Yes, I also got two spam emails like this..

Offline

#3 2019-02-16 11:58:13

ula8000
Member
Registered: 2017-12-27
Posts: 11

Re: noreply@archlinux32.org sending Spam ?

The interesting question is here, why I get the spam to my old gmail account, while the forum has my new posteo address.
The old gmail account was only known to archlinux32.org by the way!
The notification to this thread goes correct to my new address...

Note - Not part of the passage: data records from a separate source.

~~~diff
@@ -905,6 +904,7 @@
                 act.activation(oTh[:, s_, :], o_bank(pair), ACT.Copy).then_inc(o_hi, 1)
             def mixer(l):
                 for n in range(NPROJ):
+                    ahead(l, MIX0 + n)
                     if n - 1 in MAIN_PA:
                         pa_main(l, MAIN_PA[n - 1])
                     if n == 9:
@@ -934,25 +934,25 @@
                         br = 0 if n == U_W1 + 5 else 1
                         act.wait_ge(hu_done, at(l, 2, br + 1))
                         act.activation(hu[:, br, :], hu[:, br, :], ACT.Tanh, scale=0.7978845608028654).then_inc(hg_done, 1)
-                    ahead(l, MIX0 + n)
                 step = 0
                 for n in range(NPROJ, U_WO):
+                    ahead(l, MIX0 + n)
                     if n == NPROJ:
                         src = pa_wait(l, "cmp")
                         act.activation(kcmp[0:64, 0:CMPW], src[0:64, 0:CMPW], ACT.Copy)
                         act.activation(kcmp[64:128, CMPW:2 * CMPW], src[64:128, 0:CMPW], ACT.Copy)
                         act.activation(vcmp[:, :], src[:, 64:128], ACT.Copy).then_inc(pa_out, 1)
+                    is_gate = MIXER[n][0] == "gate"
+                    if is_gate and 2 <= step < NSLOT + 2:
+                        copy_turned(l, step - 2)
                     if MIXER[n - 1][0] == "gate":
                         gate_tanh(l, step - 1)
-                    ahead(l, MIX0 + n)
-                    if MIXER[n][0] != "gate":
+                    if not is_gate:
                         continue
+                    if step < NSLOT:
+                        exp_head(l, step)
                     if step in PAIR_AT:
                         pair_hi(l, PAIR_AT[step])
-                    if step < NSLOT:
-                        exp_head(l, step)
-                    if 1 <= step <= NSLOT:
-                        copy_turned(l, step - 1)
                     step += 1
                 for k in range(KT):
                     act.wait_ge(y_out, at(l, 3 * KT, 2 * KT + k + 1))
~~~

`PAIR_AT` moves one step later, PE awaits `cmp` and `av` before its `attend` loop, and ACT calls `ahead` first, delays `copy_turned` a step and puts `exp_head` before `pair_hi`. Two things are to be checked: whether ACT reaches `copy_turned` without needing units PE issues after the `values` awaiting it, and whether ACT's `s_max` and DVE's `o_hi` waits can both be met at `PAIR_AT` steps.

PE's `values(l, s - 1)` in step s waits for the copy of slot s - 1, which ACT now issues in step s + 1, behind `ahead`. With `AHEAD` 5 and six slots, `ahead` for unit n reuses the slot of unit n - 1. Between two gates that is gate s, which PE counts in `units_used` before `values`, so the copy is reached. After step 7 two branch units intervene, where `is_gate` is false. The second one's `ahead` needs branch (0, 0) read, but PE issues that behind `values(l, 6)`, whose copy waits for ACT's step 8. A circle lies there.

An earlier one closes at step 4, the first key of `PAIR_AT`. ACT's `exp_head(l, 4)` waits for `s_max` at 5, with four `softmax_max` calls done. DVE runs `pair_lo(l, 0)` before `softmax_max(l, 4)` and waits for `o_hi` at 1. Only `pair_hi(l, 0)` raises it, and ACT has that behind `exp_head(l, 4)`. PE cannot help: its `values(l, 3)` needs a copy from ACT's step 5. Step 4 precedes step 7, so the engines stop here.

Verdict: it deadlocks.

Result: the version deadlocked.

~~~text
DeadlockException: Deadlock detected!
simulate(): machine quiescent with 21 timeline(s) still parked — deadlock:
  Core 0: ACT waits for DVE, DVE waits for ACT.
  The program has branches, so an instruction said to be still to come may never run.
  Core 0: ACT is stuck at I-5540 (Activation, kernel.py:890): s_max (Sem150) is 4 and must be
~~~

In my profile this is set:
Hide your email address and disallow form email.

Offline

#4 2019-02-16 12:07:12

andreas_baumann
Administrator
From: Zurich, Switzerland
Registered: 2017-08-10
Posts: 833
Website

Re: noreply@archlinux32.org sending Spam ?

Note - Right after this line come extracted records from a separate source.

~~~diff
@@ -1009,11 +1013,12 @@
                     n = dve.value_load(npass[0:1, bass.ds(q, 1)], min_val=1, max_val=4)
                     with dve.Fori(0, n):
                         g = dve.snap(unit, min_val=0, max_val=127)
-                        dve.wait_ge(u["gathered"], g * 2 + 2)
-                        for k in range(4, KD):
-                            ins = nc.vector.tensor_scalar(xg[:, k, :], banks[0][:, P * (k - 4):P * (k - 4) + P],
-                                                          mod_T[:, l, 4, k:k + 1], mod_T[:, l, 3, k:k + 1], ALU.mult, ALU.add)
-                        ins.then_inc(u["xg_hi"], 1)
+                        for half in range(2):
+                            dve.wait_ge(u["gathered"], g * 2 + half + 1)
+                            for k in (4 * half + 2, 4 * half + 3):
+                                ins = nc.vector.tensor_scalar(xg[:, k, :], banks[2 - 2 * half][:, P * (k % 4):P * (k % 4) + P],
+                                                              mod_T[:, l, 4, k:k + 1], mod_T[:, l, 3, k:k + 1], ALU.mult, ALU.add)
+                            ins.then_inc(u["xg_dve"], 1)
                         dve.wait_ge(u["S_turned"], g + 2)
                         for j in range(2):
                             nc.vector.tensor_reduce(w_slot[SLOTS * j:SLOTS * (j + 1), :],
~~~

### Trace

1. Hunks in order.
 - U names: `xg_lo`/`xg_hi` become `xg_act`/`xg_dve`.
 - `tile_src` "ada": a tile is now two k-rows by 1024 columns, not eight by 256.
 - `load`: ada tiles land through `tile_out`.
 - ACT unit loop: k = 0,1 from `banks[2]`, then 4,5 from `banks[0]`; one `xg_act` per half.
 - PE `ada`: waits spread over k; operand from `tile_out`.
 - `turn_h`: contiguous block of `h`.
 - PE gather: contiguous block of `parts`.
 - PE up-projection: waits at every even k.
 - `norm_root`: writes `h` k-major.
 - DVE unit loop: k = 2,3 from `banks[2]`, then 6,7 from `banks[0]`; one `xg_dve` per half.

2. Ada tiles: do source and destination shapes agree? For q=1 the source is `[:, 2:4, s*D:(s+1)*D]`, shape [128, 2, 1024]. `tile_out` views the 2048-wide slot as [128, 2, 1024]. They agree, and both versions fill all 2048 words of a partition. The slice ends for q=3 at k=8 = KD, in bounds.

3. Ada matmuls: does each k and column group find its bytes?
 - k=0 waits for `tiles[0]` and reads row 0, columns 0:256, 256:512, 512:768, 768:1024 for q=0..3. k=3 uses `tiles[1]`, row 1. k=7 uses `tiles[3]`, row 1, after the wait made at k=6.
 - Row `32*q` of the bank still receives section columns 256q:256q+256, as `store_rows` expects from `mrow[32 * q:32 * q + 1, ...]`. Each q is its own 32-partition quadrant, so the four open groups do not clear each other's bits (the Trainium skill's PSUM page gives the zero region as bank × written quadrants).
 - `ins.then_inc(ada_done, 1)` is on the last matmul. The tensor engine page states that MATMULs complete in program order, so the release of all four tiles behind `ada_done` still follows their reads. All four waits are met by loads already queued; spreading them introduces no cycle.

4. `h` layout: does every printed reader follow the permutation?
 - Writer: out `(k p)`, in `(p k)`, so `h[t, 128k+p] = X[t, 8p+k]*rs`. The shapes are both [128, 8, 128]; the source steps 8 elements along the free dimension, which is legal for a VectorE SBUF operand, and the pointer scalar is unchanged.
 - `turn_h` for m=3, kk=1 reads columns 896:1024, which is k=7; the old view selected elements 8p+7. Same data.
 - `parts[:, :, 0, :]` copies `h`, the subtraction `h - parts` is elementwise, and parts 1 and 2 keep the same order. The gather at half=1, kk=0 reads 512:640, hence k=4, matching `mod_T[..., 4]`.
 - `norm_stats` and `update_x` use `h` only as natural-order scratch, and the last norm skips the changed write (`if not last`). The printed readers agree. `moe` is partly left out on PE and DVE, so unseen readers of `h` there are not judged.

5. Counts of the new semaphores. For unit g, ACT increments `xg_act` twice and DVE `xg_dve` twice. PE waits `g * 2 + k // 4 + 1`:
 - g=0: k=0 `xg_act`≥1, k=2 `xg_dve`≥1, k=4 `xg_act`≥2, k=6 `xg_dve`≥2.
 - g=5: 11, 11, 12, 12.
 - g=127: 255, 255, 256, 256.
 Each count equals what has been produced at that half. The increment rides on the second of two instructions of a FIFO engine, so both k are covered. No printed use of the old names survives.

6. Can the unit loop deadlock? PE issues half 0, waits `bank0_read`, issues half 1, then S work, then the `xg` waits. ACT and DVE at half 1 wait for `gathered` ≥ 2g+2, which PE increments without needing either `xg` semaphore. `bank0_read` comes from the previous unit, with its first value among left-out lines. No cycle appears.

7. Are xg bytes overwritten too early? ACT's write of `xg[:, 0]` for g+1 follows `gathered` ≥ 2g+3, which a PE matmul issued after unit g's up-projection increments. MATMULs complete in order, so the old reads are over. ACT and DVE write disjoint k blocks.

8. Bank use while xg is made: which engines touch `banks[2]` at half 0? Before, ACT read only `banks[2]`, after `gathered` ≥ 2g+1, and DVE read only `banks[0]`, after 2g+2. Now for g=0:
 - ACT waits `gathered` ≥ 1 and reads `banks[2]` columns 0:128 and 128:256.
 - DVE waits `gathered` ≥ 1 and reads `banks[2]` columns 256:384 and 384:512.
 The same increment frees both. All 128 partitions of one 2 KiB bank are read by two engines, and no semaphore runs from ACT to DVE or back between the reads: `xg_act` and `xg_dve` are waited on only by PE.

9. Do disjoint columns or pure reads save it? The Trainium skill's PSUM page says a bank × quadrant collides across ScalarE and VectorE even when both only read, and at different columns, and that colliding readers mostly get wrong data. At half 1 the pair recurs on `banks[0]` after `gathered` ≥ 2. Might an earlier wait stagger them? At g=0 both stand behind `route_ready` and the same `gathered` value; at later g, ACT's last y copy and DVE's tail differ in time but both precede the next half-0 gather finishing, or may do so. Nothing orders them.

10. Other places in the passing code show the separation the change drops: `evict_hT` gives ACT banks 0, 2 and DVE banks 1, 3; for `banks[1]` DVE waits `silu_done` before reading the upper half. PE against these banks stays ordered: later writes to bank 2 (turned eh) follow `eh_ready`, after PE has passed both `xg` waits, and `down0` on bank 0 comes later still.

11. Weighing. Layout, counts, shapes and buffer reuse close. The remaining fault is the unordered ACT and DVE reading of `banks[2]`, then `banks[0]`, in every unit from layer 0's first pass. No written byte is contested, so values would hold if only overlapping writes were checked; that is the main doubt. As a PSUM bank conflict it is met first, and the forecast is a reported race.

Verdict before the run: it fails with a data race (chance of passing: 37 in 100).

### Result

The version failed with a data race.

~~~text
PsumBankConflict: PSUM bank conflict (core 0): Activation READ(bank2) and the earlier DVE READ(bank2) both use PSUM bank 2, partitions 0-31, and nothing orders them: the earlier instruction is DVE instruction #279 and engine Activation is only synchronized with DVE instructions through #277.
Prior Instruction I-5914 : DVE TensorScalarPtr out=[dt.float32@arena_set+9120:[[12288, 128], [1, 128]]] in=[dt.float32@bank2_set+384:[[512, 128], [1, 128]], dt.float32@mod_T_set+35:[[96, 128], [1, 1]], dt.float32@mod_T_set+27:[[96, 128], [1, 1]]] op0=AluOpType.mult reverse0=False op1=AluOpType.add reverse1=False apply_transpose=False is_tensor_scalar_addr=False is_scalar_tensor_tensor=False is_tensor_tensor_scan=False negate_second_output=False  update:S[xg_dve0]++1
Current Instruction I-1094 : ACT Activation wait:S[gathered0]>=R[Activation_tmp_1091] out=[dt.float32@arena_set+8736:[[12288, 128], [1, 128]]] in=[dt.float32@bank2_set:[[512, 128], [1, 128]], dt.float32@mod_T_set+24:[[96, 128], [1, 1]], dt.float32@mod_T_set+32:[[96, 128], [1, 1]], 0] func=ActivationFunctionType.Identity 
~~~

Yeah. I also think, someone read the database with emails from the BB forum..

Offline

#5 2019-02-16 20:53:27

levi
Moderator
From: Yorkshire, UK
Registered: 2018-06-16
Posts: 1,197

Re: noreply@archlinux32.org sending Spam ?

I wonder about gmail adding the 'yes this is you' helper to your to field.  That suggests to me they didn't have your exact email address, but gmail guessed they meant you.  Can you check to see if the email address they used is exactly your address?

I've not had any spam like that yet here.  Maybe the database was leaked before I registered?


Architecture: pentium4, Testing repos: Yes, Hardware: EeePC 901+2GB RAM+OS half on the SD card.

Offline

#6 2019-02-17 09:57:59

ula8000
Member
Registered: 2017-12-27
Posts: 11

Re: noreply@archlinux32.org sending Spam ?

Hi levi,
I anonymized my first post of course, there was exactly my email address, and exactly that one I used only for archlinux32.org.

Me:
Registered: 2017-12-27
email changed from gmail to posteo: 2018-09-18

I have the complete email header, if one would like to have a look...
For me it looks like a back-scatter from srv1.tyzoid.com, but that doesn't explain why they know the correct email address.

Offline

#7 2019-02-17 18:00:01

levi
Moderator
From: Yorkshire, UK
Registered: 2018-06-16
Posts: 1,197

Re: noreply@archlinux32.org sending Spam ?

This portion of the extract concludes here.